If IT departments manually upgrade each desktop, it can take as long as four hours per machine, Hickman said. That means that in a normal business day, one staff member could upgrade two PCs. If a company has 1,000 PCs, that’s 4,000 working hours—or 500 business days—to complete one migration.

End-user downtime
Hickman cited one of his firm’s clients whose IT department supports 80,000 end users—most of whom work remotely—as an example of the extreme cost of end-user downtime. Although the client, a consulting firm, uses its own proprietary software to ease the migration process, it still loses at least one working day per user for each upgrade due to the time it takes to get the computer shipped or the user to visit the facility.

“These particular consultants bill at about $200 to $300 an hour, depending on their seniority,” Hickman said. “If they’re not working for eight hours at $200 an hour, there’s $1,600 lost. And if that happens every 18 months, you’re looking at millions and millions of dollars.”

Additionally, you must also consider the time it takes for users to acclimate to the new operating system, Hickman said. Users will also want to investigate the new features that the upgrade brings, which takes more time away from their work.

Loss of information (Where’s my stuff?)
Once users begin to investigate their new environment, some users may find that their documents and files may not be located in the same area as before or that they’re gone completely.

Hickman calls this problem “Where’s my stuff?”

“I’ve actually felt the pain on both sides, as an end user and administrator,” Hickman said. “’Hey, where’s my resume? IT, you lost my product plan, you lost my e-mail, you lost my inbox, and you lost my Rolodex.’ The ‘where’s my stuff’ problem is huge.”

For example, Hickman once performed a migration from Windows 3.1 to Windows 95 for a college campus with about 4,000 computers, where the habits of some philosophy professors made the project especially difficult.

“They’re the worst people for effectively managing their computer environment because they have lived in a world of organized chaos with giant piles of books and papers and everything,” Hickman said. “Maybe they represent one end of the spectrum, but they don’t put all of their documents into the My Documents directory.”

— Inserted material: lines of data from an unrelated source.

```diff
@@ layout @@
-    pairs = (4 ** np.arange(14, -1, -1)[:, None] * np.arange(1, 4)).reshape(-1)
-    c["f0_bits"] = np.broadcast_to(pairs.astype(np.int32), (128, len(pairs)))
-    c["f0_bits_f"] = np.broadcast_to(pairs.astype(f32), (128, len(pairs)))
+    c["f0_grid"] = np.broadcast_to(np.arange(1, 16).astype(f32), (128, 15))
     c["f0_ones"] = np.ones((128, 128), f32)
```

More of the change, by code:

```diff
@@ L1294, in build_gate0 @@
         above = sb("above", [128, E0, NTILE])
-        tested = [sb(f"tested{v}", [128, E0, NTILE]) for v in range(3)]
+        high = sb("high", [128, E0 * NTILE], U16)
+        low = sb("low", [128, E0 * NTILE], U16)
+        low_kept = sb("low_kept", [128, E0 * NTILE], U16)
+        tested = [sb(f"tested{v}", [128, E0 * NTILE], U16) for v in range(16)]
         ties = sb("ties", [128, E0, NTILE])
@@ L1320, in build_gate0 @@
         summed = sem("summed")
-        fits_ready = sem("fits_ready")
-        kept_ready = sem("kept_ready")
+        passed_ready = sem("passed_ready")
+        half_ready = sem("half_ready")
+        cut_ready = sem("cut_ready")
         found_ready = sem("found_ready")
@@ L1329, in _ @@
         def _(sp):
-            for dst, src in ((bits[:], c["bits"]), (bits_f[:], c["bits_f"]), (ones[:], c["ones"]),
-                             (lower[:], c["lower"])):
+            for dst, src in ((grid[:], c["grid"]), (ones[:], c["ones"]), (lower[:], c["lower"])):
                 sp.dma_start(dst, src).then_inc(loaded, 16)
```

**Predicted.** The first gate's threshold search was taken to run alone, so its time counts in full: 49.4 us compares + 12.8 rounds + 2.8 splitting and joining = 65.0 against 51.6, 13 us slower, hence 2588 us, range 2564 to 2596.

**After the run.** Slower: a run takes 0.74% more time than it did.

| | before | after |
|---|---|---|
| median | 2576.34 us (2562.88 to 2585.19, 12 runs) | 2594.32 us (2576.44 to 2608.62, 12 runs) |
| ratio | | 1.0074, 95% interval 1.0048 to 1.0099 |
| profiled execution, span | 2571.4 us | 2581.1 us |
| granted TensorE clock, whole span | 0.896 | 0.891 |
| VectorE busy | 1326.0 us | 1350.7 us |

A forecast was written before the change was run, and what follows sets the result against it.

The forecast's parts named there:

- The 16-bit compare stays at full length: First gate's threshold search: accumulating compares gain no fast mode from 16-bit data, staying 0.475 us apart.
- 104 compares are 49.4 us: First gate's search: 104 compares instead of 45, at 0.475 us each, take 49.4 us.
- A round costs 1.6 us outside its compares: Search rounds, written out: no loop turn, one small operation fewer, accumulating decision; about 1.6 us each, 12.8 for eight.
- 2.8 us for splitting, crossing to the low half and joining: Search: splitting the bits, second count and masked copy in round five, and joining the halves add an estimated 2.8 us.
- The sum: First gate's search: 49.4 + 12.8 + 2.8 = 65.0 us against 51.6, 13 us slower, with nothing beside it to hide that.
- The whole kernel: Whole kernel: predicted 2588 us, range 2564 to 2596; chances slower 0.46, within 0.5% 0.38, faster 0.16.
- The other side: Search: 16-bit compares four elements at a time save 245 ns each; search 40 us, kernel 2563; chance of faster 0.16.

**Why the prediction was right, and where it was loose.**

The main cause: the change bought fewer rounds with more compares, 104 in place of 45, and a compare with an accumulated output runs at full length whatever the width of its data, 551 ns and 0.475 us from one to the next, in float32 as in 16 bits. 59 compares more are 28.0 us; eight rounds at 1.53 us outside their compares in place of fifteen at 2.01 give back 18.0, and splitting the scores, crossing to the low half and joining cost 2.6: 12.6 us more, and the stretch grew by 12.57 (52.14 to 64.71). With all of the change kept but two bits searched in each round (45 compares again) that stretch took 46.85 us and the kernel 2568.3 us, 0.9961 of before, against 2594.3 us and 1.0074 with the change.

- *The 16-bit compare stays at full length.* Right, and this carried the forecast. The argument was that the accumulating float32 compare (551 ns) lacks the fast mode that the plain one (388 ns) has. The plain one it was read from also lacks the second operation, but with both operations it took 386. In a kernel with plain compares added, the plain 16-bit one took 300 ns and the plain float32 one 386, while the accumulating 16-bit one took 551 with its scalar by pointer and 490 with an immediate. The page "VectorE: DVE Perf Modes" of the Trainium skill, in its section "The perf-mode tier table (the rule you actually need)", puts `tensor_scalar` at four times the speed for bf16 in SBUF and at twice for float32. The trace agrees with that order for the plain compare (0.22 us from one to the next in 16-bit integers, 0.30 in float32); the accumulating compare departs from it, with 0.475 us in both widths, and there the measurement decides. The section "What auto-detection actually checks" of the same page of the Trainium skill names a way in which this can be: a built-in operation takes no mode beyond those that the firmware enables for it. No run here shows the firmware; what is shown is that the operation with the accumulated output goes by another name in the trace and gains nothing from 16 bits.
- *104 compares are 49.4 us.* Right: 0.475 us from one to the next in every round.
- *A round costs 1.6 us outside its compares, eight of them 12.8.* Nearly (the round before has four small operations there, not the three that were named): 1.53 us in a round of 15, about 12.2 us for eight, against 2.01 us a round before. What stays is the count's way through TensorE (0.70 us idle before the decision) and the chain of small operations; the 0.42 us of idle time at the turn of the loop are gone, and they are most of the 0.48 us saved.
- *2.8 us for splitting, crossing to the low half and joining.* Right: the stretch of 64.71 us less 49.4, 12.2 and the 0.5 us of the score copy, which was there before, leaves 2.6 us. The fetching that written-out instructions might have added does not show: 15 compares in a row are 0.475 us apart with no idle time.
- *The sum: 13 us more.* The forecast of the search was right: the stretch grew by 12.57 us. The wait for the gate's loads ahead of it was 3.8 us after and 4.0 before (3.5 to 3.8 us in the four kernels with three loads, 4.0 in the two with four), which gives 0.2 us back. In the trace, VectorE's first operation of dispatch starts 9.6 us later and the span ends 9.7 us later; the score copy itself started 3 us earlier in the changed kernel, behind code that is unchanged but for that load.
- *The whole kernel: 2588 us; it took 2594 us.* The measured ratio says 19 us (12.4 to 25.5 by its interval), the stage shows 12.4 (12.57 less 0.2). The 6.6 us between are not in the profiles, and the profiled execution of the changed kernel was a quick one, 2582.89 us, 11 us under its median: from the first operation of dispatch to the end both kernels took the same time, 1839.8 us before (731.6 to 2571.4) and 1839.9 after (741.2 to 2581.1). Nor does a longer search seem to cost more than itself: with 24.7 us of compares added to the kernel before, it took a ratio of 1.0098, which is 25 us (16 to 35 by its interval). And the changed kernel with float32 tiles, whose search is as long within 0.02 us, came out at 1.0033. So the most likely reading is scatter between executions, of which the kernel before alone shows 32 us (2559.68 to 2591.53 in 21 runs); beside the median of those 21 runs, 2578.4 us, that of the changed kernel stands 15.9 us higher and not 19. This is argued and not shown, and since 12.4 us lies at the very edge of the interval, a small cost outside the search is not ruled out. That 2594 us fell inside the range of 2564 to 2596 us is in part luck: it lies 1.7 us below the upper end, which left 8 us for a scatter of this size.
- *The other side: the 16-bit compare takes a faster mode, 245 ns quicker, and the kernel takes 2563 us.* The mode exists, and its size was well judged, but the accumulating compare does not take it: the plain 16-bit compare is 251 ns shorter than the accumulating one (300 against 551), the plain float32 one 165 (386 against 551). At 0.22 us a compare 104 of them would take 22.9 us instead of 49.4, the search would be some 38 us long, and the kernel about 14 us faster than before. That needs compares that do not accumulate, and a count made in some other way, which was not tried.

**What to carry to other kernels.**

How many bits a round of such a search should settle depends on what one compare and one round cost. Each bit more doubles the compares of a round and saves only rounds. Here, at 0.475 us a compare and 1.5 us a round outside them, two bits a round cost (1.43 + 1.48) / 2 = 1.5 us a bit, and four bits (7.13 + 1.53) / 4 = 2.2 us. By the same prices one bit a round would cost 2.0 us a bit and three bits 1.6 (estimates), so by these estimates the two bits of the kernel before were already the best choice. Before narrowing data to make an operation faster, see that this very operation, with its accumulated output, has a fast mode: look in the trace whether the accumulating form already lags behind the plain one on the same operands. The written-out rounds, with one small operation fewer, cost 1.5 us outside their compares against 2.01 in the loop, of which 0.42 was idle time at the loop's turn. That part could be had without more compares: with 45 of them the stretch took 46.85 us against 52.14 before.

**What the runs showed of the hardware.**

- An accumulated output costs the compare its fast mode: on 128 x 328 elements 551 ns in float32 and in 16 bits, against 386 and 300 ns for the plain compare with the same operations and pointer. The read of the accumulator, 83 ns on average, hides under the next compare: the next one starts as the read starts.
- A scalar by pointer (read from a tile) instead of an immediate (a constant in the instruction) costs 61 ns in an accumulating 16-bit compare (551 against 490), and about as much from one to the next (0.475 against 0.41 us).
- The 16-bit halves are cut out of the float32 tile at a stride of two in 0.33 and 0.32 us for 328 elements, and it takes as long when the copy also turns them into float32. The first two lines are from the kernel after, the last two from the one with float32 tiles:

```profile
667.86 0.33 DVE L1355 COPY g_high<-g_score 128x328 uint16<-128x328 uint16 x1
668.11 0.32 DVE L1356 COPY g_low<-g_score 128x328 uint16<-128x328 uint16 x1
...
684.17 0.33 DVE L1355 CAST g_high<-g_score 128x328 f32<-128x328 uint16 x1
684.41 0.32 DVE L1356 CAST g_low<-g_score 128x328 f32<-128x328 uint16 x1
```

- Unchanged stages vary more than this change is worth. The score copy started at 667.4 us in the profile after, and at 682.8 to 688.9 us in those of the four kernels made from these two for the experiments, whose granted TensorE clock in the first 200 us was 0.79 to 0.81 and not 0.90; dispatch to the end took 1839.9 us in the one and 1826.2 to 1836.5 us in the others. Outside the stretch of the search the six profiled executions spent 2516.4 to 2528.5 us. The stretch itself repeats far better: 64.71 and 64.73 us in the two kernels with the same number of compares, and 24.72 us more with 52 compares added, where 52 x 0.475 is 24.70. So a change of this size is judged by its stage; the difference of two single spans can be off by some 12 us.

On that job, he took a primitive approach to solving the “where’s my stuff” problem. He labeled each hard drive and stored them for six months, a solution he said was impractical for most.

Migrating on the curve
So what is the best way for organizations to approach migrations?

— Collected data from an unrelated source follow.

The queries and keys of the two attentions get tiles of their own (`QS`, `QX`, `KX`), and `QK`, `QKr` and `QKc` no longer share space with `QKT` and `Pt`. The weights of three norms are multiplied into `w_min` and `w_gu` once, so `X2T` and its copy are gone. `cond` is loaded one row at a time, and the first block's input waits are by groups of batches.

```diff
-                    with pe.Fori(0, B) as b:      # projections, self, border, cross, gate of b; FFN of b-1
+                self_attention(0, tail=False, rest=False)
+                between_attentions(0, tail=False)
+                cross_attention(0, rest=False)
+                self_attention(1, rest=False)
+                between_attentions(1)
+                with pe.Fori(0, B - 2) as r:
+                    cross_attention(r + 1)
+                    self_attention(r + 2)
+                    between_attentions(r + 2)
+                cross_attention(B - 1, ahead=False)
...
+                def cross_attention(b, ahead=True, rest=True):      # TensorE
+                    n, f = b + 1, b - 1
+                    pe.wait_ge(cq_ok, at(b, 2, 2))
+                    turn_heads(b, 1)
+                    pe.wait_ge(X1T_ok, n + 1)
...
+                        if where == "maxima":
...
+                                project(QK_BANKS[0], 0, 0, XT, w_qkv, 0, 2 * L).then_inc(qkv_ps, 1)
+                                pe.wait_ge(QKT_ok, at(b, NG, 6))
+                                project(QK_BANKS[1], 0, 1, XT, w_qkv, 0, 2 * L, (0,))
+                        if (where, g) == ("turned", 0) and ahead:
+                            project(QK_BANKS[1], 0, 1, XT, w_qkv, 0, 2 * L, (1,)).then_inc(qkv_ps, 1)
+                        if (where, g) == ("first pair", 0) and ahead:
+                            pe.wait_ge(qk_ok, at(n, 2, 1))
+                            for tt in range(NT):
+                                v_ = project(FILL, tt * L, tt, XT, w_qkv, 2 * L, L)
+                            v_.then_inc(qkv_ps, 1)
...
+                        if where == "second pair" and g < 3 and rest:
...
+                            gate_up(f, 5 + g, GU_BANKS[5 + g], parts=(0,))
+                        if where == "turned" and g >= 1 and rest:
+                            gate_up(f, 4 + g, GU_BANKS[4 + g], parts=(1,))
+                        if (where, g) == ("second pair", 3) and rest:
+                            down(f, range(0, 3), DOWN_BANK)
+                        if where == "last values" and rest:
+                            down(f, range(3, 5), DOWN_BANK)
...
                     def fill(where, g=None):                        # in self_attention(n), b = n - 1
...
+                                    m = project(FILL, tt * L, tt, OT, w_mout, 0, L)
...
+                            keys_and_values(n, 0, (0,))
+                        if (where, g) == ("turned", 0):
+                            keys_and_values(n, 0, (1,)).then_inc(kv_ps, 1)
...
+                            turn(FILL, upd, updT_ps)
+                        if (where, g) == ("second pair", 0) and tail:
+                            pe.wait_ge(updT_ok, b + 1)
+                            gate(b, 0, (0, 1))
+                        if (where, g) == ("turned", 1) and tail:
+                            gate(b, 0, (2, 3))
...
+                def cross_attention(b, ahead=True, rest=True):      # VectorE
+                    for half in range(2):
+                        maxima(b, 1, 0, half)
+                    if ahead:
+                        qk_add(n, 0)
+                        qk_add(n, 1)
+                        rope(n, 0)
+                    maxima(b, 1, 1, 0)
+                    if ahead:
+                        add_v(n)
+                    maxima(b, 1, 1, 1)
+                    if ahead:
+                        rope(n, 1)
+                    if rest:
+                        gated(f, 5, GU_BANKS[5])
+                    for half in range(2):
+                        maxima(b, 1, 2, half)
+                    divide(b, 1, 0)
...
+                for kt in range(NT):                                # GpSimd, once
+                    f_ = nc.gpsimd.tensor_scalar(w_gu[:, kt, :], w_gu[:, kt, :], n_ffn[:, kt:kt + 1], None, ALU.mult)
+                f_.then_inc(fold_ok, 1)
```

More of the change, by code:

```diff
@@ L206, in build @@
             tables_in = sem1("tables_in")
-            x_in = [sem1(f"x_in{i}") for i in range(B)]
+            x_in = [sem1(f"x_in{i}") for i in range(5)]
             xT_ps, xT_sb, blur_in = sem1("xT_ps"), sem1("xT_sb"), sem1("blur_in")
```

Gartner recommends that clients create a “managed diversity” of products on their desktops by installing updates to the operating system in an “evolutionary” process: Companies live with several versions of Windows until the installed base of hardware is refreshed.

Figure A
Migration bell curve

Hickman calls this method of managed diversity “migrating on the curve.” He uses the bell curve as an illustration. At any one time, a company will have three operating systems in use. Eventually, those machines are updated or replaced and move along the curve.

For example, if you have a client with 1,000 PCs, 250 might be running with Windows 95, 500 with Windows 98, and 250 with Windows 2000. (See Figure A.) As we move forward in the coming year, newly purchased computers that come preloaded with Windows XP will replace the oldest of the version 9x machines, and the remainder will be upgraded to Windows 2000, so the distribution might be more like: 75 systems with Windows 9x, 850 with Windows 2000, and 75 with Windows XP.

Cutting the costs with third-party software
One way organizations can save money and avoid excessive downtime during upgrades is to use third-party software to speed up migration.

Connected, for example, offers a suite-based application with five modules, including one for PC migration that allows settings, configuration options, and data to be moved from machine to machine, regardless of the operating systems, hardware configurations, or versions of software.

By creating an automated process of removing files, updating the OS, and replacing files in a similar way, Hickman said Connected’s migration component could provide a quick return on investment.

He suggests that users would be without their computers for a shorter period of time, their files would be easier to find when they were returned, and the IT department would have to dedicate less time to each machine.

“Software gets [migrating each machine] down into a faster, more manageable time frame,” Hickman said. “Thirty minutes is acceptable; ten minutes is even better. The reason that they spend money on migration software is [that] they want to get this down to an assembly-line process.”

Other third-party migration software vendors
Migration to Windows 2000, Windows XP, and Office XP is creating a one- to two-year sales opportunity for third-party migration software vendors, said Gartner analyst Norma Schroder in a report published Oct. 4.

Miramar and Lanovation are two traditional migration specialists that Schroder recommends. She also cites Connected as one of several new vendors that is moving to the migration software space and offering inexpensive “mass imaging of standard software.” Others include Symantec (Ghost), Previo, and Altiris.

What’s your experience?

Do third-party migration software packages provide a substantial return on investment? Tell us about your experiences with them in an e-mail or post your comments below.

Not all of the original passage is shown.